Psychische Faktoren sind zwar nicht die alleinige Ursache; sie können jedoch die Beschwerden auslösen und ihre Wahrnehmung verstärken.

Reizmagen- und Reizdarm gehören mit 30 Prozent zu den häufigsten Beschwerden von Patienten einer allgemeinärztlichen Praxis. Frauen sind zwei- bis dreimal häufiger betroffen. Mit zunehmendem Alter steigt das Risiko für entsprechende Beschwerden.

Unterschiedliche Symptome machen Betroffenen das Leben schwer

Die Symptome sind von Patient zu Patient unterschiedlich und können auch gemeinsam auftreten. So kommt es beim Reizmagen (Fachbegriff "funktionelle1 Dyspepsie") häufig zu Druckgefühl oder Schmerzen im Oberbauch nach der Nahrungszufuhr. Typisch sind auch ein vorzeitiges Sättigungs- und Völlegefühl sowie Übelkeit und Brechreiz. Beim Reizdarm (auch "Colon irritabile" oder "Irritable bowel syndrome" genannt) kommen zusätzlich zu den Bauchschmerzen veränderte Stuhlgewohnheiten (Durchfälle, Verstopfung, auch im Wechsel), ein starker Stuhldrang, das Gefühl unvollständiger Stuhlentleerung, Schleimbeimengungen im Stuhl oder Blähungen und ein aufgetriebener Bauch hinzu.

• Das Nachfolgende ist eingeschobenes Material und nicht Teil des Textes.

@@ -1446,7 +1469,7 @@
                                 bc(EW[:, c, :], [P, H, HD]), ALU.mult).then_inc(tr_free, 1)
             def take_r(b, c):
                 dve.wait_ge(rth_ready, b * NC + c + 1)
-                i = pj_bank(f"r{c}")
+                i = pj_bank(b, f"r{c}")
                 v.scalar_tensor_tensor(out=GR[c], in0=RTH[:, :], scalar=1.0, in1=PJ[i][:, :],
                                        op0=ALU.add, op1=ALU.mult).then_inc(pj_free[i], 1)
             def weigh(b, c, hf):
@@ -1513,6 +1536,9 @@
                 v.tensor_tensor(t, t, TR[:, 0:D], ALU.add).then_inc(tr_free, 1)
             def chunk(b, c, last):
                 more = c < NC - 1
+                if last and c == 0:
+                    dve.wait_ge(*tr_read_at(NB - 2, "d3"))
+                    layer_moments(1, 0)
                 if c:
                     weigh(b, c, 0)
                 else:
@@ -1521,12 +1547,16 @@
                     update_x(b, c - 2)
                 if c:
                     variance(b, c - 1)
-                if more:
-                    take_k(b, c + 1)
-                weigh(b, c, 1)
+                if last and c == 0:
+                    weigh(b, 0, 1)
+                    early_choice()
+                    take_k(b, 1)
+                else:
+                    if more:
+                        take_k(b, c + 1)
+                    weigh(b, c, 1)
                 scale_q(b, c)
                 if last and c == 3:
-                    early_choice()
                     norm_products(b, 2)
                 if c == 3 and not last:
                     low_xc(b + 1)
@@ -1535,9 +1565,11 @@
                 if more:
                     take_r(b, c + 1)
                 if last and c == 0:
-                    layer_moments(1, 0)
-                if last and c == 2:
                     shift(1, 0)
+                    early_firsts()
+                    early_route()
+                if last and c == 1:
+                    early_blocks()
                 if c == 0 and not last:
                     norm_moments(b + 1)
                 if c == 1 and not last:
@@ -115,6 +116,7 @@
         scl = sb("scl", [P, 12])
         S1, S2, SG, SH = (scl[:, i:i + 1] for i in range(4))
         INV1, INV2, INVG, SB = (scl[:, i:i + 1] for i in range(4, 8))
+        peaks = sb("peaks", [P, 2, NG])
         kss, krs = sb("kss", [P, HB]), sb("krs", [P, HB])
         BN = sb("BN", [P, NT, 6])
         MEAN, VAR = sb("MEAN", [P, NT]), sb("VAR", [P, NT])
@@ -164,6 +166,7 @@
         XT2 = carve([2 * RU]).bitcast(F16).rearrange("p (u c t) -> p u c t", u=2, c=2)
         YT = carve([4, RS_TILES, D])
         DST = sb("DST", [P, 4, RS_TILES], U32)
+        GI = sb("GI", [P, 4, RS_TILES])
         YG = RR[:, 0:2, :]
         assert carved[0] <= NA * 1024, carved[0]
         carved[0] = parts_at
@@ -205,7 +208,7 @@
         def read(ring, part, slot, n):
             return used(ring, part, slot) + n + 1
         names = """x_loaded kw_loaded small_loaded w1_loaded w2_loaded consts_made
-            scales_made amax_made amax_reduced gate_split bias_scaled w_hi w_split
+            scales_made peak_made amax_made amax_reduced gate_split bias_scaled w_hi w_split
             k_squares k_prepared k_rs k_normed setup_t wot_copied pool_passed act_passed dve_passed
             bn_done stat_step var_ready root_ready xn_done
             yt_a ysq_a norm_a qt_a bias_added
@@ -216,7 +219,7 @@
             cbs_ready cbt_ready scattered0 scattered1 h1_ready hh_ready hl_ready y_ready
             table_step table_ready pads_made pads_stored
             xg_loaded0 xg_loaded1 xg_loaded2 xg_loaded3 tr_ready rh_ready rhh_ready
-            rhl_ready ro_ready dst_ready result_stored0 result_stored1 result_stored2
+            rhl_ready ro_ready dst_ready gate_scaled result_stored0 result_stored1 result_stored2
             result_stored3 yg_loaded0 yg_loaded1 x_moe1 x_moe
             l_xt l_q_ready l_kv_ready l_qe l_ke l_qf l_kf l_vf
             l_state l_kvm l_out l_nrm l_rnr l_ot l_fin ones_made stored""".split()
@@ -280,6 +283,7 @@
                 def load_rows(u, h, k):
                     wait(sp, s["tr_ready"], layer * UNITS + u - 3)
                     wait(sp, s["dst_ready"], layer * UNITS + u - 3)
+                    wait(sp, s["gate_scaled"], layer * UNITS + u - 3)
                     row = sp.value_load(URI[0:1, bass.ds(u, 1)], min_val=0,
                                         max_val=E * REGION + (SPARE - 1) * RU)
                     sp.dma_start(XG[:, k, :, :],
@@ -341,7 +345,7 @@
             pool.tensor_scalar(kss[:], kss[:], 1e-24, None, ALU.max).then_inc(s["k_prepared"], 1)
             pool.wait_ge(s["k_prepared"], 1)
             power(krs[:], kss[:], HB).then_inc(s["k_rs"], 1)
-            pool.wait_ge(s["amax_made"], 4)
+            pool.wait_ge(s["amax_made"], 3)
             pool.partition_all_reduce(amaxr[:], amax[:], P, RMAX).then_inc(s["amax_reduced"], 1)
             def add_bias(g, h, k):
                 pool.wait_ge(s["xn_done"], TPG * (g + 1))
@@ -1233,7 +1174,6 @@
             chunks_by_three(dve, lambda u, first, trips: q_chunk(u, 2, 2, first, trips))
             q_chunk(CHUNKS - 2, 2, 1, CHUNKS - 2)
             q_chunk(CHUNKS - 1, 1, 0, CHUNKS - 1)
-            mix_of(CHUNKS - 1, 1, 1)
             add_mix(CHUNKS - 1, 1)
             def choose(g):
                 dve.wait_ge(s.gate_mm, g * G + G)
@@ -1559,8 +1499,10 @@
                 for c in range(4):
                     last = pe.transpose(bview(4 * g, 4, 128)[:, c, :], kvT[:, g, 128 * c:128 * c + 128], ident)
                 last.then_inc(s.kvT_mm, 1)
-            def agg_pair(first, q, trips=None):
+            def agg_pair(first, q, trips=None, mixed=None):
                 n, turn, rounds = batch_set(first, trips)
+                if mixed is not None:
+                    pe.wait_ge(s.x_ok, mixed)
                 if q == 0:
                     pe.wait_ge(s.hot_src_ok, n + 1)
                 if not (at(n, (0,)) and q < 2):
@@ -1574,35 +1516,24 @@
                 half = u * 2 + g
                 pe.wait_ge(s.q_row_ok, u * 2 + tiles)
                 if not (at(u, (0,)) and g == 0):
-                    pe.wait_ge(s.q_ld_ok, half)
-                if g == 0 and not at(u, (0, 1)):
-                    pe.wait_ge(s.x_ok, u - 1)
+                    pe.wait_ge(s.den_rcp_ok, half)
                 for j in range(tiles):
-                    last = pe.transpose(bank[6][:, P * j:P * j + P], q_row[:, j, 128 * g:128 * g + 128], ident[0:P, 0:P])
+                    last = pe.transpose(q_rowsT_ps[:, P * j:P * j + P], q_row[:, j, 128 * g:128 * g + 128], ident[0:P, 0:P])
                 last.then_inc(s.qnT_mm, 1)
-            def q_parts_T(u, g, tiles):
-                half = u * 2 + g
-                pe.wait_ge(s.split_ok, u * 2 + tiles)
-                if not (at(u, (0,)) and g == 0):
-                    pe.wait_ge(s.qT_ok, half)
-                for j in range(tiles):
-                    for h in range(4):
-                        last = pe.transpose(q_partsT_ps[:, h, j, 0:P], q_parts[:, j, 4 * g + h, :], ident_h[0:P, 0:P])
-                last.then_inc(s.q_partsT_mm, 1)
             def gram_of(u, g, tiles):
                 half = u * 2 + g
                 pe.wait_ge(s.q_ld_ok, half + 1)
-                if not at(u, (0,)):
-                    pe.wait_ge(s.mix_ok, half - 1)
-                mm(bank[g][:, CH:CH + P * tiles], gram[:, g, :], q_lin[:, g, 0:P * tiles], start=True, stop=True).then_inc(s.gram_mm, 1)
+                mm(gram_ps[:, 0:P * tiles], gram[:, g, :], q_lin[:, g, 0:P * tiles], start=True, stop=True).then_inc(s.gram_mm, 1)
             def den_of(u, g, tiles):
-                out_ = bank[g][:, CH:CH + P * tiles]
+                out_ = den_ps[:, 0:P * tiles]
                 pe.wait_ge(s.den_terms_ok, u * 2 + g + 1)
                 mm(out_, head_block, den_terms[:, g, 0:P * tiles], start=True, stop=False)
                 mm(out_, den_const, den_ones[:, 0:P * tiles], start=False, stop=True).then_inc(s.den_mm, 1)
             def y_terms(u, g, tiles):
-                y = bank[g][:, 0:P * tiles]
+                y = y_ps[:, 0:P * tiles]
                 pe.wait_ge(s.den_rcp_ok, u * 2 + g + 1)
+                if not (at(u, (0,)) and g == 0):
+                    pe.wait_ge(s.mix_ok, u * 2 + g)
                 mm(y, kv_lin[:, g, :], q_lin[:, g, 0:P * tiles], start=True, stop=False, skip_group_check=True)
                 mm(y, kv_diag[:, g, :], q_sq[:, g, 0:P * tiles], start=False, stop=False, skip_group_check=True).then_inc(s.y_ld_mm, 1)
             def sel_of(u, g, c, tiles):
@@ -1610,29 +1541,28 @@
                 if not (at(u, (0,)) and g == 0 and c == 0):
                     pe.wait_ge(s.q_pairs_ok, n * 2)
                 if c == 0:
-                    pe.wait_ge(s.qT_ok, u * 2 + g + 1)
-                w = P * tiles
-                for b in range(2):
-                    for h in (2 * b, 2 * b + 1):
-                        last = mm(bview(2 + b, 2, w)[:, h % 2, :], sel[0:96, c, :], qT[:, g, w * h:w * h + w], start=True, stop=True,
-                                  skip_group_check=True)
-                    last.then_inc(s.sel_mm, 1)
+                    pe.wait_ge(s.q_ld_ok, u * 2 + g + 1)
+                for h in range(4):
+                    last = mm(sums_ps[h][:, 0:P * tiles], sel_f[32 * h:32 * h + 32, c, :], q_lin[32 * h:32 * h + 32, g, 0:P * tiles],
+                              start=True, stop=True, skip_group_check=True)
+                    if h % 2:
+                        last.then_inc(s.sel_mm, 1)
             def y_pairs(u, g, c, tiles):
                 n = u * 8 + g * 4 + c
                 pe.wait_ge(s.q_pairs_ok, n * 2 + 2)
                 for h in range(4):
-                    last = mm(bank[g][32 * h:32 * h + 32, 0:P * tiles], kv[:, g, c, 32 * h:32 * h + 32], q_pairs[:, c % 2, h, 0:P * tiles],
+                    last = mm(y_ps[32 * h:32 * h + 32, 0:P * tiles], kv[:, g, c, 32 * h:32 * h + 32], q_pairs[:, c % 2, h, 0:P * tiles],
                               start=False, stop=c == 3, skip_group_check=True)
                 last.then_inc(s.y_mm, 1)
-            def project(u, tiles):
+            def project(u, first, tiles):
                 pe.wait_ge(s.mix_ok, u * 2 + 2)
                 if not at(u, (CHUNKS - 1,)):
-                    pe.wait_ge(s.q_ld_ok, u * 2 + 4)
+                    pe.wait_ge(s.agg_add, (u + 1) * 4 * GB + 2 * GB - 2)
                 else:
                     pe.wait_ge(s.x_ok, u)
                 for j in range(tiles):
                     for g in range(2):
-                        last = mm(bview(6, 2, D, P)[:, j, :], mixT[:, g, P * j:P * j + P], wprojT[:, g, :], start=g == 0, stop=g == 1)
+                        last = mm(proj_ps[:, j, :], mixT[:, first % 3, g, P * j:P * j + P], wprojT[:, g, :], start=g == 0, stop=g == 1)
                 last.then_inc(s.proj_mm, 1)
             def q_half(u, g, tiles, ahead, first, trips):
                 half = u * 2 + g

Nach internationaler Übereinkunft spricht man von Reizmagen bzw. Reizdarm erst, wenn die Beschwerden über einen Zeitraum von mindestens drei Monaten im vergangenen Jahr vorgelegen haben, und wenn durch medizinische Untersuchungen eine körperliche Erkrankung (z. B. Magengeschwür, Darmentzündung) als Ursache der Beschwerden ausgeschlossen werden kann.

In den meisten Fällen sind die Funktionsstörungen ungefährlich

Die meisten Betroffenen fühlen sich nicht krank. "Nur die Hälfte der Menschen mit den Symptomen von Reizmagen und Reizdarm gehen zum Arzt", weiß Dr. Winfried Häuser, leitender Arzt des Funktionsbereichs Psychosomatik der Medizinischen Klinik I am Klinikum Saarbrücken. "Meist fürchten die Betroffenen, an einer körperlichen Erkrankung zu leiden." Dabei sind die Funktionsstörungen in den meisten Fällen ungefährlich. So sei das Risiko, an einer entzündlichen oder bösartigen Erkrankung von Magen oder Darm zu erkranken, bei Reizmagen und Reizdarm nicht erhöht. Dr. Häuser: "Nur ein Prozent der Menschen mit diesen Symptomen sind durch die Beschwerden so eingeschränkt, dass sie dauernder Behandlung durch Spezialisten bedürfen. Patienten, die durch die Beschwerden gelegentlich beeinträchtigt sind, kann durch die hausärztliche Behandlung geholfen werden."

Stress und Ärger verändern die Motorik im Darm

So verschieden die Beschwerden sind, so unterschiedlich sind auch die Ursachen. Reizstoffe in Nahrungsmitteln oder individuelle Unverträglichkeiten sind häufig an der Auslösung beteiligt. Während eine Infektion mit dem Bakterium Helicobacter pylori in der Entstehung des Reizmagens in seltenen Fällen eine Rolle spielen kann, kommt eine Besiedelung des Dickdarmes mit Hefepilzen (Candida albicans) nicht als Ursache des Reizdarms infrage.

Inzwischen sind sich Experten einig, dass psychische Faktoren bei beiden Erscheinungen eine große Rolle spielen. "Psychische Faktoren sind zwar nicht die alleinige Ursache," so der Facharzt für Innere Medizin, Psychosomatische Medizin und spezielle Schmerztherapie. "Sie können jedoch die Beschwerden auslösen und ihre Wahrnehmung verstärken. So führen Stress und Ärger nicht nur zu Veränderungen der Motorik von Magen und Darm, sie erhöhen auch die Wahrnehmung für Schmerzen." Außerdem hätten Menschen, die sich durch die Symptome sehr eingeschränkt fühlen bzw. auf eine symptomatische medikamentöse Behandlung nicht ansprechen, oft erhebliche persönliche Probleme oder seelische Störungen. Auch früherer sexueller oder psychischer Missbrauch können die Beschwerden und die Beeinträchtigungen verschlimmern.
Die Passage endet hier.